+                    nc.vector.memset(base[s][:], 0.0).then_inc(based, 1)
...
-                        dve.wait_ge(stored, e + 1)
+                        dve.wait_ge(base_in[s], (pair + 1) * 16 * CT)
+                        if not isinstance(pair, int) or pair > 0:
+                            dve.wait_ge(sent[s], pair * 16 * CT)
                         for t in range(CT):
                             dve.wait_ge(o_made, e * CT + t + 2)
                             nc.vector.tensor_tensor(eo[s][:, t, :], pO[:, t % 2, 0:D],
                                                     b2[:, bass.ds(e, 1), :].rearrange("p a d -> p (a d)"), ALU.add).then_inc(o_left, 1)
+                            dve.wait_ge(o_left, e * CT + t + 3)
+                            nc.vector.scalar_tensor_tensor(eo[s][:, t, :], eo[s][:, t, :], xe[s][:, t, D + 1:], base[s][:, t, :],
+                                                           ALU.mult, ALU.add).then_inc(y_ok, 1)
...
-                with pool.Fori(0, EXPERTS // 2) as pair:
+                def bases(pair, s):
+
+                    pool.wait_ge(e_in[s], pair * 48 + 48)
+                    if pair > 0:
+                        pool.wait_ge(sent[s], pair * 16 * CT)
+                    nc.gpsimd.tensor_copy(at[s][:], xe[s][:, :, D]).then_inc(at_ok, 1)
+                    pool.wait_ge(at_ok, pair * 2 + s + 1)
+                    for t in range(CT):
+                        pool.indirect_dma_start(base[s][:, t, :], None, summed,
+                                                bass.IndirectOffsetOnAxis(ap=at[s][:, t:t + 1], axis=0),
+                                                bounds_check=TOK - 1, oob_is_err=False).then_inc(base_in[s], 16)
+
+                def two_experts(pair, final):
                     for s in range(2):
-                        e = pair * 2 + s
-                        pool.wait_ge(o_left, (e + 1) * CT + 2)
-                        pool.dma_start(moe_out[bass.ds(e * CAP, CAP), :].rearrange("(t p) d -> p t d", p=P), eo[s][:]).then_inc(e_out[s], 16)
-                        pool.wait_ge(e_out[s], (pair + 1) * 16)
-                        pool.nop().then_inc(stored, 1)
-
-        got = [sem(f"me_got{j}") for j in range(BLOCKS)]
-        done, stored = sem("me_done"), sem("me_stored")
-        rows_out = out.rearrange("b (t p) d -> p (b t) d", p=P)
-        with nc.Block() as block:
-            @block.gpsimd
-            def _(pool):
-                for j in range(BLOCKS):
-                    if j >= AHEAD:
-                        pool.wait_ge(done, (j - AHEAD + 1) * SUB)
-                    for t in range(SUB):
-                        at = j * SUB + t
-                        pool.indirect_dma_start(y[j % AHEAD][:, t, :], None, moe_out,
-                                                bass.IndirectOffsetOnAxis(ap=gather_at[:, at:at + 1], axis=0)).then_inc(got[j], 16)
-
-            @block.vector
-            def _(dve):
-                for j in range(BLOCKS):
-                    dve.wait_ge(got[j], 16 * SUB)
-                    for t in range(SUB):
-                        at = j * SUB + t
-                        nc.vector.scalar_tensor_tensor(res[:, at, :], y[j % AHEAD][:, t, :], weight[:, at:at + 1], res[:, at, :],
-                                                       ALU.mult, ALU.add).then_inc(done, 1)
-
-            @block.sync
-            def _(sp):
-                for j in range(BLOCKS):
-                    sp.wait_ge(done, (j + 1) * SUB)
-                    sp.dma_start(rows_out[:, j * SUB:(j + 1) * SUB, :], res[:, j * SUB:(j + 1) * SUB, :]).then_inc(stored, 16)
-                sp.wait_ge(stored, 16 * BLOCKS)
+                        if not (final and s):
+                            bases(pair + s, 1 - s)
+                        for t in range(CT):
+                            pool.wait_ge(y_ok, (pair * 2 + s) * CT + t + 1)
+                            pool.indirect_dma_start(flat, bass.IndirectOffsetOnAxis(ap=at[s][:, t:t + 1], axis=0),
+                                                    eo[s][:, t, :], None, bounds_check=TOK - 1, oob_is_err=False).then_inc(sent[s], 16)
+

───

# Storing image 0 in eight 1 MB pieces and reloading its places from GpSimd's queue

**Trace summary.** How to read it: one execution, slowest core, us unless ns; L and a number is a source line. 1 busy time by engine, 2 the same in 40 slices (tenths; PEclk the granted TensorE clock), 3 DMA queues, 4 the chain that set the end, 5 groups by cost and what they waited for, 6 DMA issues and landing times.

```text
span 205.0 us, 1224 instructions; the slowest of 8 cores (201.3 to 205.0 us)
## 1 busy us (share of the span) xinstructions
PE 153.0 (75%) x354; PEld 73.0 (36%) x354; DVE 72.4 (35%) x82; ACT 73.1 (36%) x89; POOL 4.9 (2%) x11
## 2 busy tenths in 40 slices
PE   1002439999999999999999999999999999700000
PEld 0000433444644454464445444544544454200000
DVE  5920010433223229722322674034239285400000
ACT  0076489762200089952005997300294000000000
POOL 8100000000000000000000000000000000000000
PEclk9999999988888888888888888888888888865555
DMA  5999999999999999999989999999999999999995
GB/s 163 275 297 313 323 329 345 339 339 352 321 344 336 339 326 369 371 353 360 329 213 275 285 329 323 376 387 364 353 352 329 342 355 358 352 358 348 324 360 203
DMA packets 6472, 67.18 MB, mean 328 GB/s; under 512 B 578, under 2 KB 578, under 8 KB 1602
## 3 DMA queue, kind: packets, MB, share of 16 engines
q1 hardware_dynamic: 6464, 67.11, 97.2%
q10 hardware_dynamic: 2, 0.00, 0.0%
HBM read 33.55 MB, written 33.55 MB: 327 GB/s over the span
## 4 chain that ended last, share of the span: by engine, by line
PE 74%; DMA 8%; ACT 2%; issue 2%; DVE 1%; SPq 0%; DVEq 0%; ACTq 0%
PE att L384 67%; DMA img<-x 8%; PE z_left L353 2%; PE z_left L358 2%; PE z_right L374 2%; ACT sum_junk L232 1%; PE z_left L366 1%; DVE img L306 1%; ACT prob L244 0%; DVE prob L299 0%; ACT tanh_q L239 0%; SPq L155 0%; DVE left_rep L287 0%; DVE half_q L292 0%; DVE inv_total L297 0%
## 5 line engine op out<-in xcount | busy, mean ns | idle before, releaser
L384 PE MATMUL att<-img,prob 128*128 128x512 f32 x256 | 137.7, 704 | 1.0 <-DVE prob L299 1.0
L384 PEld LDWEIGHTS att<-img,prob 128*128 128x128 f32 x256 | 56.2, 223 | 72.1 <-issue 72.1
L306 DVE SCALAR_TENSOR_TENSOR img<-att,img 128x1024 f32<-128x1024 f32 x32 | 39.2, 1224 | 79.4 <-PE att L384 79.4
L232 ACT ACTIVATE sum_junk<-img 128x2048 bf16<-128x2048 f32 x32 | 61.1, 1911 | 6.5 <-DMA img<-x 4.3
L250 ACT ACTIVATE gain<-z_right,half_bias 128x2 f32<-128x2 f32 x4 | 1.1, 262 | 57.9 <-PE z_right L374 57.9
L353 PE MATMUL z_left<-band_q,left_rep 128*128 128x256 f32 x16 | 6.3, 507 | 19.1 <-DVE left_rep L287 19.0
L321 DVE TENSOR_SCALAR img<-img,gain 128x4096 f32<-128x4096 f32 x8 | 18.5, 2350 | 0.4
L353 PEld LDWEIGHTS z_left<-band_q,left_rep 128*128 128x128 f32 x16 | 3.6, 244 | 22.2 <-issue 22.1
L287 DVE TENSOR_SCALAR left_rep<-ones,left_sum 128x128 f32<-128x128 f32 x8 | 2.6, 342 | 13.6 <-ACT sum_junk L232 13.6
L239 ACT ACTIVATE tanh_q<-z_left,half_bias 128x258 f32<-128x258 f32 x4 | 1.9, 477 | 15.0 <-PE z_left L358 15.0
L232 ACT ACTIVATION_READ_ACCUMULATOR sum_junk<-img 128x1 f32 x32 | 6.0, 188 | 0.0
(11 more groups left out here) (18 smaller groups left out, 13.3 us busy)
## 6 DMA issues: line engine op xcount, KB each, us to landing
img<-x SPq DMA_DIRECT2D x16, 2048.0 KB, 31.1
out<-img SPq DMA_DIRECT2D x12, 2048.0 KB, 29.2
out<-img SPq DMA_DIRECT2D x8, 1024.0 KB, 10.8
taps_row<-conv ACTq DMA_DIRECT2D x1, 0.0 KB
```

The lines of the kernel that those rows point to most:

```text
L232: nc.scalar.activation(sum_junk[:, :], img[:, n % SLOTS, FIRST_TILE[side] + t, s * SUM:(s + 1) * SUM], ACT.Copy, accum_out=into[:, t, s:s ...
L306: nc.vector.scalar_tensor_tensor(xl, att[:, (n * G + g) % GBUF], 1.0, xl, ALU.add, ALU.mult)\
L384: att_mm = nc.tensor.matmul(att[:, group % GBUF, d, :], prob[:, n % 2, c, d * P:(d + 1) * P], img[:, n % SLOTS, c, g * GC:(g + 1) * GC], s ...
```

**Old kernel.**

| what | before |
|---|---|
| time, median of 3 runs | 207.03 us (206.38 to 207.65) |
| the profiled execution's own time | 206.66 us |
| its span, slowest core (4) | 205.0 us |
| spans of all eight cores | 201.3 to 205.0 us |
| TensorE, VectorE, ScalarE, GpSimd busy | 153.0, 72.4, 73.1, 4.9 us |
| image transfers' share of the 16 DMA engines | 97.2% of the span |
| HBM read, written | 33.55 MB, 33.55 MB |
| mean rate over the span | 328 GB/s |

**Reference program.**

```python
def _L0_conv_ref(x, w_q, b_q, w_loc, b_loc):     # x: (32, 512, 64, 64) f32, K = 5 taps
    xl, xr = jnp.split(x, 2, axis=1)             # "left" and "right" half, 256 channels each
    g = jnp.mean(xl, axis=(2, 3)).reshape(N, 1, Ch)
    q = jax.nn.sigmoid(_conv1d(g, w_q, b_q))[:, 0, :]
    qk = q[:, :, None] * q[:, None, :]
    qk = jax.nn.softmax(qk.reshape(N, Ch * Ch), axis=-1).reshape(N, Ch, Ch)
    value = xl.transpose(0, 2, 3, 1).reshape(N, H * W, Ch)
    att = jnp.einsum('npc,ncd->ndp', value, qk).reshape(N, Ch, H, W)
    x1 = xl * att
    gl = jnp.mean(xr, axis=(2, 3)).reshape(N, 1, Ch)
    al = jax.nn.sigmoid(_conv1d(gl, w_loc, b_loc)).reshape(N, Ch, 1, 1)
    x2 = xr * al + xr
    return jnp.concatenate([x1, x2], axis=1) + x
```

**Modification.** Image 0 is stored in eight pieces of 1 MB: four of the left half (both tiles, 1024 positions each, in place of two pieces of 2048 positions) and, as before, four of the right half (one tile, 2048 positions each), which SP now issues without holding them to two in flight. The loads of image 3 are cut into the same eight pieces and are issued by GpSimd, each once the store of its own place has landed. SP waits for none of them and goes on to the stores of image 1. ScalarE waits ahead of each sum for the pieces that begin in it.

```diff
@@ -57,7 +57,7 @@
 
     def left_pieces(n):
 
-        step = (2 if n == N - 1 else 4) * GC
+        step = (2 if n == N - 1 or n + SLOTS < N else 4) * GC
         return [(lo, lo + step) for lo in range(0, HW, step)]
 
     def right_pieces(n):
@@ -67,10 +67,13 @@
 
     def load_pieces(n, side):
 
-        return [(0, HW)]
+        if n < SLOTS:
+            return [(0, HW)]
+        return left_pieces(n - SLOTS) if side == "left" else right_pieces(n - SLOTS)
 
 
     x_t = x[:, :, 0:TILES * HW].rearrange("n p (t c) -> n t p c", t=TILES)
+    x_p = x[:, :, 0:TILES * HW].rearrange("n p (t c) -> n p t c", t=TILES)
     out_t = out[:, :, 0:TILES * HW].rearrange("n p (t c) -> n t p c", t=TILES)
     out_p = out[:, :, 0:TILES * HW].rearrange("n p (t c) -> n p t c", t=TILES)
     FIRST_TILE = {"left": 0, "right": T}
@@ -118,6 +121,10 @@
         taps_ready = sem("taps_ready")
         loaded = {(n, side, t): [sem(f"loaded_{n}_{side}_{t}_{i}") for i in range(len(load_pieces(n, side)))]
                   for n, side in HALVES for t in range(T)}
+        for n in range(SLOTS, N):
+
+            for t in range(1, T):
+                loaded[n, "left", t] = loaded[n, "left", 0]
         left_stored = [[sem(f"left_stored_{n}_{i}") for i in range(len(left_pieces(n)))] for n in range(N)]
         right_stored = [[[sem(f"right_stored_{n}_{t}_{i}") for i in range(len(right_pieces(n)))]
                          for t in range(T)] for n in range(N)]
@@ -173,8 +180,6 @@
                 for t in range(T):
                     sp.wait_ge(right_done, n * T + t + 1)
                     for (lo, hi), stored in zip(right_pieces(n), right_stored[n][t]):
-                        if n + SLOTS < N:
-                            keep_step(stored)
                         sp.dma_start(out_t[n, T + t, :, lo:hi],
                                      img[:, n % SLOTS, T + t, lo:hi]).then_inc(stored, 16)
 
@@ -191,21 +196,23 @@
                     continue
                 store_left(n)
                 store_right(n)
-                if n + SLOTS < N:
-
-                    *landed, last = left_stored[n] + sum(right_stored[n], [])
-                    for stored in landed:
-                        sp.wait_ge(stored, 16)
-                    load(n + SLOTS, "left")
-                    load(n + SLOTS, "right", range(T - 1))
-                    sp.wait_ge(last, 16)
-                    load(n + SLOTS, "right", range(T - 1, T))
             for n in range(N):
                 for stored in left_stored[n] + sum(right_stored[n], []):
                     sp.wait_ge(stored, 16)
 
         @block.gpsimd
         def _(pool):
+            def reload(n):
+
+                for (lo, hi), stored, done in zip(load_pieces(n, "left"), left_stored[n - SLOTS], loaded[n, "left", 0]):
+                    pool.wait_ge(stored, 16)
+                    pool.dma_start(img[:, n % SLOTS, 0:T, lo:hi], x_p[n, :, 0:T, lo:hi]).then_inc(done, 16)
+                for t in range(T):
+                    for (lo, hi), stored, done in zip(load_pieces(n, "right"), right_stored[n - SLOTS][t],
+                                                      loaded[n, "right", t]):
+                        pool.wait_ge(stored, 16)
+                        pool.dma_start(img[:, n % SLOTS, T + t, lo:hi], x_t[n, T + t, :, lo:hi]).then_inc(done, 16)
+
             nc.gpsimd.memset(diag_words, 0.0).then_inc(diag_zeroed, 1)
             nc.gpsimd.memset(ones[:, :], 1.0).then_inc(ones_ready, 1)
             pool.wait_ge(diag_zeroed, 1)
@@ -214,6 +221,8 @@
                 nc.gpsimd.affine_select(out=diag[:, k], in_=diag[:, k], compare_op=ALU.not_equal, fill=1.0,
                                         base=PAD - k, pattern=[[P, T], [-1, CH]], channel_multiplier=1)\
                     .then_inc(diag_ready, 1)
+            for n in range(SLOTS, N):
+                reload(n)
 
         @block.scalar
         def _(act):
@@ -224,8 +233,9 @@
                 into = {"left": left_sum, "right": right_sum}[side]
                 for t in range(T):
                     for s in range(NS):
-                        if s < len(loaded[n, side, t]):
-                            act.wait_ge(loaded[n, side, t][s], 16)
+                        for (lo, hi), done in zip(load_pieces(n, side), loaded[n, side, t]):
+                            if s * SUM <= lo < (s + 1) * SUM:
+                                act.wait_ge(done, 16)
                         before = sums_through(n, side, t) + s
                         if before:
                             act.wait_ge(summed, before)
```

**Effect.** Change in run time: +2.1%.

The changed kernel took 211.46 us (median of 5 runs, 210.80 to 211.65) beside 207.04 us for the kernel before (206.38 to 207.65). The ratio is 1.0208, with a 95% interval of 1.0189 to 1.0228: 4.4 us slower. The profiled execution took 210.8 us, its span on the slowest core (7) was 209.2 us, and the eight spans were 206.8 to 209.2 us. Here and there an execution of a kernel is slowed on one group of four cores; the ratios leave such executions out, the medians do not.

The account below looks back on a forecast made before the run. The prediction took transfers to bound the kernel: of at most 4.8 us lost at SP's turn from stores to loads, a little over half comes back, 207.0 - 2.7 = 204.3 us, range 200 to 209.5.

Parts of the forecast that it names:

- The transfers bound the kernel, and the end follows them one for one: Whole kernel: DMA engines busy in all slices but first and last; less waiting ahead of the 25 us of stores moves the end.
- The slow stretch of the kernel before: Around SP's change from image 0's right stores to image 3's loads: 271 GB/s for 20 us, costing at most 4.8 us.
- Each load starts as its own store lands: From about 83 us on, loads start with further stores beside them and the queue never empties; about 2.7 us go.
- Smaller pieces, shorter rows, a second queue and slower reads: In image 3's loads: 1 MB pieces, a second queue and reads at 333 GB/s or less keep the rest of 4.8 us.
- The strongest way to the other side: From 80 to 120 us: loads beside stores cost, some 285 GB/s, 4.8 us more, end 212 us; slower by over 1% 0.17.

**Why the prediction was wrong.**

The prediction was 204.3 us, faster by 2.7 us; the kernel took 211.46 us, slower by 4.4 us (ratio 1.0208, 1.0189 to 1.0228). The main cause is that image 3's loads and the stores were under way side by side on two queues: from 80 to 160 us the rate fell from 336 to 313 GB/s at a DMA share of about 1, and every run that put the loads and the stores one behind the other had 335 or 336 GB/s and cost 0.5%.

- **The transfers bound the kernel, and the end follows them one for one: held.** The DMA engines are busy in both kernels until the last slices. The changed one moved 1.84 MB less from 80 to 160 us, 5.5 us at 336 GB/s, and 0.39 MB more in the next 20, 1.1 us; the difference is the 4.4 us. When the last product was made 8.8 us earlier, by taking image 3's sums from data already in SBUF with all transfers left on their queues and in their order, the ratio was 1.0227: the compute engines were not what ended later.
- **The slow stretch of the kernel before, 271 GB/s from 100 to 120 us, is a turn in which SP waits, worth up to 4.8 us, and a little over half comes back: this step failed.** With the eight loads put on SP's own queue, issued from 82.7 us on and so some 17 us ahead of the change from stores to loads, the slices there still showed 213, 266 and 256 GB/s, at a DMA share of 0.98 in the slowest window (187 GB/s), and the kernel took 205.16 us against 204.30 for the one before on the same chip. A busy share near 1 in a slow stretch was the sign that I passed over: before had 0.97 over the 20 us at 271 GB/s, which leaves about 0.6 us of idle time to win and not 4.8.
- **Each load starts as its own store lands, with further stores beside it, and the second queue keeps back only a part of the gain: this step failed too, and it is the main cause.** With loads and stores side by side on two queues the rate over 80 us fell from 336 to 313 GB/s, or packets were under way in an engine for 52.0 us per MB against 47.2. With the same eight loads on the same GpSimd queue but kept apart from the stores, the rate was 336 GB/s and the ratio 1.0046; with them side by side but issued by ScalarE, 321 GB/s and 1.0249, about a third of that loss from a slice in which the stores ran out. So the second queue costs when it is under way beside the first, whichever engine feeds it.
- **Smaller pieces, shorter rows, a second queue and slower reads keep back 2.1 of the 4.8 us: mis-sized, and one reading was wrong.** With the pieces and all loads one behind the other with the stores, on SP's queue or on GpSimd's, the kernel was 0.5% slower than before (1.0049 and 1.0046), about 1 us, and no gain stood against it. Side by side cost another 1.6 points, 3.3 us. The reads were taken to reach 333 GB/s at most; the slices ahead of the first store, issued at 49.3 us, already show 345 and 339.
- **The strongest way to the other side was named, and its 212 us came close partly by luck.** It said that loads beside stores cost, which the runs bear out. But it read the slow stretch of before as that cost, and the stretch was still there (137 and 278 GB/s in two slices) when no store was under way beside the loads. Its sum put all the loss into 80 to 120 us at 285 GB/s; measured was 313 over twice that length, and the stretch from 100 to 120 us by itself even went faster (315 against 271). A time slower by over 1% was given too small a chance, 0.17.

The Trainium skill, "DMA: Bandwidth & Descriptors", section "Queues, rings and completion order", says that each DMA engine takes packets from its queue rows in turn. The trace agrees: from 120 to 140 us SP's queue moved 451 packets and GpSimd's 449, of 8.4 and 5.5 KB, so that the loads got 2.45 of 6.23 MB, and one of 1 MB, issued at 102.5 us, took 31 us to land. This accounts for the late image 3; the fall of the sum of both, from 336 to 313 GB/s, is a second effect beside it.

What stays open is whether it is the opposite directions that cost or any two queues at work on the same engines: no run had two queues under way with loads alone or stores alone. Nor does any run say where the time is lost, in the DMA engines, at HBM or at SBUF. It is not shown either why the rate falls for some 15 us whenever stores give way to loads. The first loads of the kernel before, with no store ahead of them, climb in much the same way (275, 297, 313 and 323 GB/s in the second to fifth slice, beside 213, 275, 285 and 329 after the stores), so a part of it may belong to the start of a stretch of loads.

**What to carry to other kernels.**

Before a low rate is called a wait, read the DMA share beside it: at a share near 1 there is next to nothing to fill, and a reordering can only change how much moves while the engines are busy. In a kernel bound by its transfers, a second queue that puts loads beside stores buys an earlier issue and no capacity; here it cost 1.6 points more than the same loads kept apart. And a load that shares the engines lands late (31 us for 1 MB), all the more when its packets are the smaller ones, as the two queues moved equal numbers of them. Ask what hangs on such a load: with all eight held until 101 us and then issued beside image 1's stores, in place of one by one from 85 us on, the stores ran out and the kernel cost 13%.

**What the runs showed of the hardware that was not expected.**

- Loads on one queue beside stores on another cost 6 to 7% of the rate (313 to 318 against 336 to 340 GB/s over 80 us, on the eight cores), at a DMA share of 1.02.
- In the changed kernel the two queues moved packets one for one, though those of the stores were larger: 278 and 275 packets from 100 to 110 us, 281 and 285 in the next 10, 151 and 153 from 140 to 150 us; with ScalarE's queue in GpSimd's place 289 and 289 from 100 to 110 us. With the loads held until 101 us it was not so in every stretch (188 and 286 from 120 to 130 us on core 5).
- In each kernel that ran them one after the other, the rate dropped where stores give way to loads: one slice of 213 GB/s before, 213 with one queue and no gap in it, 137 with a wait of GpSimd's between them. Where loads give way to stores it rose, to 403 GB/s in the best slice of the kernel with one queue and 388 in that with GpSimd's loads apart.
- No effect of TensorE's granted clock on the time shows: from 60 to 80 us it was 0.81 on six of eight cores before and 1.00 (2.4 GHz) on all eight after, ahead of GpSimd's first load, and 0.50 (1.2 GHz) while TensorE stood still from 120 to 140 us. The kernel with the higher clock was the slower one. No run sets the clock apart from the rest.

───

▶ [What is expected]
Starting from the records above, copy each line where the string "bass" is found.

▶ [Expected answer]
                                                     b2[:, bass.ds(e, 1), :].rearrange("p a d -> p (a d)"), ALU.add).then_inc(o_left, 1)
+                                                bass.IndirectOffsetOnAxis(ap=at[s][:, t:t + 1], axis=0),
-                        pool.dma_start(moe_out[bass.ds(e * CAP, CAP), :].rearrange("(t p) d -> p t d", p=P), eo[s][:]).then_inc(e_out[s], 16)
-                                                bass.IndirectOffsetOnAxis(ap=gather_at[:, at:at + 1], axis=0)).then_inc(got[j], 16)
+                            pool.indirect_dma_start(flat, bass.IndirectOffsetOnAxis(ap=at[s][:, t:t + 1], axis=0),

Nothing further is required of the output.